#### Activity:
Report all lines below with the word "bsqhd".

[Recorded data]
━━━
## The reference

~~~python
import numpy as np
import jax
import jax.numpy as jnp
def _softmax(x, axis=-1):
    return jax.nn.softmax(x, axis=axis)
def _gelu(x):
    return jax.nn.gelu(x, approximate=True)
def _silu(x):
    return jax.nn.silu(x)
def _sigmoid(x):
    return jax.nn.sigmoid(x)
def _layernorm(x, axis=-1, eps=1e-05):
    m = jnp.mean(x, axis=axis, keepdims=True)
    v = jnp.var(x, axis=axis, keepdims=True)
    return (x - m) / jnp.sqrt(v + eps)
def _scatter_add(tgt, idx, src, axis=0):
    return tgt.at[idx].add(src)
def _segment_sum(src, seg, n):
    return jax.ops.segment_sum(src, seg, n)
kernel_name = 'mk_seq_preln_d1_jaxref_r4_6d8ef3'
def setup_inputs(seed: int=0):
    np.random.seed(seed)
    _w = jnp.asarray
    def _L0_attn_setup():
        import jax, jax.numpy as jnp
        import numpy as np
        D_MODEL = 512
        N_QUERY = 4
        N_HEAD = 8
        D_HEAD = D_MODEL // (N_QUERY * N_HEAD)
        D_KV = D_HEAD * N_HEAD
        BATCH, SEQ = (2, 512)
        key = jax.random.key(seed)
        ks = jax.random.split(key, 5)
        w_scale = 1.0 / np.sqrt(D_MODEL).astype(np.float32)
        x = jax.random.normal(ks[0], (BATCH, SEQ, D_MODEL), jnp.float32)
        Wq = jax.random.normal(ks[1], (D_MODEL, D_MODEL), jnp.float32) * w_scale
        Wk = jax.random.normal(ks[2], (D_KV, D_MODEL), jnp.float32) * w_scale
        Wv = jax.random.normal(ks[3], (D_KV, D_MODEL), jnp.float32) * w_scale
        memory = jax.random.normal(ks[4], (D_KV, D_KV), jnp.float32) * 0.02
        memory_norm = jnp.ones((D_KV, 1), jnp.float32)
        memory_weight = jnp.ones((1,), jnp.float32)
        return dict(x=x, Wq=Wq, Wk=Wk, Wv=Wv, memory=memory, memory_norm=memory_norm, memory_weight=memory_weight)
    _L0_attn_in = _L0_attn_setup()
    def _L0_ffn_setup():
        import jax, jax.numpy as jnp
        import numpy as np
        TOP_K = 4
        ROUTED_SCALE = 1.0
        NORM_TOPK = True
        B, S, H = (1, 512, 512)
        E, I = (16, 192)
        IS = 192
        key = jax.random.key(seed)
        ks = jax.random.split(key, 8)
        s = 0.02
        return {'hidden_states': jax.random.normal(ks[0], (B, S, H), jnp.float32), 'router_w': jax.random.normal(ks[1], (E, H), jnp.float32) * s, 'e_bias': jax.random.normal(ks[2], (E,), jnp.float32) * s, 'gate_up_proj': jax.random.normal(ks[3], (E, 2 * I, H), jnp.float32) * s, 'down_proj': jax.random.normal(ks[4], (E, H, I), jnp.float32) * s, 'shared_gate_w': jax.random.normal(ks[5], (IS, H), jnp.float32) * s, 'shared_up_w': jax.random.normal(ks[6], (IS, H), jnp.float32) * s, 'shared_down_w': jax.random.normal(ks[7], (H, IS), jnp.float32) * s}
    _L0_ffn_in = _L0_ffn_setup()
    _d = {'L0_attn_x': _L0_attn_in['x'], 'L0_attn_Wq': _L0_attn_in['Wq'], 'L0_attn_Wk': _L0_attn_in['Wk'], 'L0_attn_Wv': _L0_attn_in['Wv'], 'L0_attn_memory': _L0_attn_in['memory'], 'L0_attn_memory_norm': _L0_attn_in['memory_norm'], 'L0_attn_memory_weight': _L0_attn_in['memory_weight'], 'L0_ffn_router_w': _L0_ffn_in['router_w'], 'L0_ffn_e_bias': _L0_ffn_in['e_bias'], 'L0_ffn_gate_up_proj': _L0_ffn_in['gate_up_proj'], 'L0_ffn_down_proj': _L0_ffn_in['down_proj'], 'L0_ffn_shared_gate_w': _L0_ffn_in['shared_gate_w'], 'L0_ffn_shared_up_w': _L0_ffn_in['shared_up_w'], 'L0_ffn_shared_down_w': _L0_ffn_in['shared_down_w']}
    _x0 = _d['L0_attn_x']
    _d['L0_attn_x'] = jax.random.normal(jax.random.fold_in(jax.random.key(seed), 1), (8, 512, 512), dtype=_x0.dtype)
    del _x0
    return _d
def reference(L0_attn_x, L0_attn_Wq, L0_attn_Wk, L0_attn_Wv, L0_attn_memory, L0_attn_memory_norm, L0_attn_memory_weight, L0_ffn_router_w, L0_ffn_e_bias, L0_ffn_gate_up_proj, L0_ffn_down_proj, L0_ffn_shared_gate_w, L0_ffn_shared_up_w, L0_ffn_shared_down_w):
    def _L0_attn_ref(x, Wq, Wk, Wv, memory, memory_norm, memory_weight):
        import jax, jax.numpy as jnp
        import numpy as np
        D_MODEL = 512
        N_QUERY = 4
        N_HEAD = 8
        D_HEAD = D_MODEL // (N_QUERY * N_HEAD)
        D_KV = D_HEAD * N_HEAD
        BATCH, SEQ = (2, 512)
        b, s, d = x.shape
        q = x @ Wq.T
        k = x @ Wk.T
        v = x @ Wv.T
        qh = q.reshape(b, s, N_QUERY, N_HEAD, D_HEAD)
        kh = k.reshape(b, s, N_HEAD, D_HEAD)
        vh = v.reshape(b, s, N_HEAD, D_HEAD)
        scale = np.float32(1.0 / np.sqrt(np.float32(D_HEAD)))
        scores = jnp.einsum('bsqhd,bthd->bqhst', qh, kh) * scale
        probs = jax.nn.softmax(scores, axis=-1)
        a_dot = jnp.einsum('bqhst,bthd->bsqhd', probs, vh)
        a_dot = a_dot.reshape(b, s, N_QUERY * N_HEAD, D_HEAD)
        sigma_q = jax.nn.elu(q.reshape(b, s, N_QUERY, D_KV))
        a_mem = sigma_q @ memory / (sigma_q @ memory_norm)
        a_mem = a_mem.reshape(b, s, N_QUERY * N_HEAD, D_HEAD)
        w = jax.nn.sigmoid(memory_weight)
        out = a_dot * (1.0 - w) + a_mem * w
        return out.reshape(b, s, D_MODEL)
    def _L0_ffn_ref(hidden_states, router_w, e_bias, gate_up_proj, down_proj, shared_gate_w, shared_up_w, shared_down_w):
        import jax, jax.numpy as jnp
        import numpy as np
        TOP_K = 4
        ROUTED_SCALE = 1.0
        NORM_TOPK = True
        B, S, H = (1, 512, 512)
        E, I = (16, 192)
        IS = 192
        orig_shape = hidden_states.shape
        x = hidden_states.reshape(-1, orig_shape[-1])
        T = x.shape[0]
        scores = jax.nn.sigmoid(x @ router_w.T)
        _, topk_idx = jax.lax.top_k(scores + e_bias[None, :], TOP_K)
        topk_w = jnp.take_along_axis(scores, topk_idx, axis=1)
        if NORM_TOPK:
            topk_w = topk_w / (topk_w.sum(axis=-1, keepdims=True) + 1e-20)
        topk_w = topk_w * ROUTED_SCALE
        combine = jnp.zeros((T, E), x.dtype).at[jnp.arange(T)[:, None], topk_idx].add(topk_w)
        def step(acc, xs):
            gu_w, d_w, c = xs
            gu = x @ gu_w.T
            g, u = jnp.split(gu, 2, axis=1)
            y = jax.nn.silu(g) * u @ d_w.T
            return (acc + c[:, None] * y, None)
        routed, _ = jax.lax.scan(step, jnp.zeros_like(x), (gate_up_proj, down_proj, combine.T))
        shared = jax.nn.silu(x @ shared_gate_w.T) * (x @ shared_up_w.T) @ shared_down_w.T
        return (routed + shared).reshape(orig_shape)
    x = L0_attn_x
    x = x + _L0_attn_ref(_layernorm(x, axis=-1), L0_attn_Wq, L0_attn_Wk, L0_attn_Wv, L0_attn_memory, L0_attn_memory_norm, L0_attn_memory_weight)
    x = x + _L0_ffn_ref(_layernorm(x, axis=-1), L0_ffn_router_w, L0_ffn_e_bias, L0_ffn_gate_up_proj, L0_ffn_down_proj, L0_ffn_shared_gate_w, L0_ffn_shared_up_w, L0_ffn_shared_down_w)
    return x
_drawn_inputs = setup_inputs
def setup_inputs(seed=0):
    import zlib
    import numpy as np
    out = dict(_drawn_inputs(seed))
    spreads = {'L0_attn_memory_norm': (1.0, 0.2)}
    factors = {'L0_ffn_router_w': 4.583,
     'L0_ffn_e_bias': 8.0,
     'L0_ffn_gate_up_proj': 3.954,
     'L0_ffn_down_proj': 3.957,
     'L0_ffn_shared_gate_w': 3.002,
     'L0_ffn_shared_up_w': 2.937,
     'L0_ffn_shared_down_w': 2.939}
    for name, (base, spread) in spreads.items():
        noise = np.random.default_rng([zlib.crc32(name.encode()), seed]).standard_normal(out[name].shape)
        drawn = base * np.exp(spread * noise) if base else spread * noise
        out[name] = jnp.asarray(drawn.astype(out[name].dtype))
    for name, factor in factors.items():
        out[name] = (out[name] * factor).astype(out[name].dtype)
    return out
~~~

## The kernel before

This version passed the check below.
━━━
#### Written solution:
        scores = jnp.einsum('bsqhd,bthd->bqhst', qh, kh) * scale
        a_dot = jnp.einsum('bqhst,bthd->bsqhd', probs, vh)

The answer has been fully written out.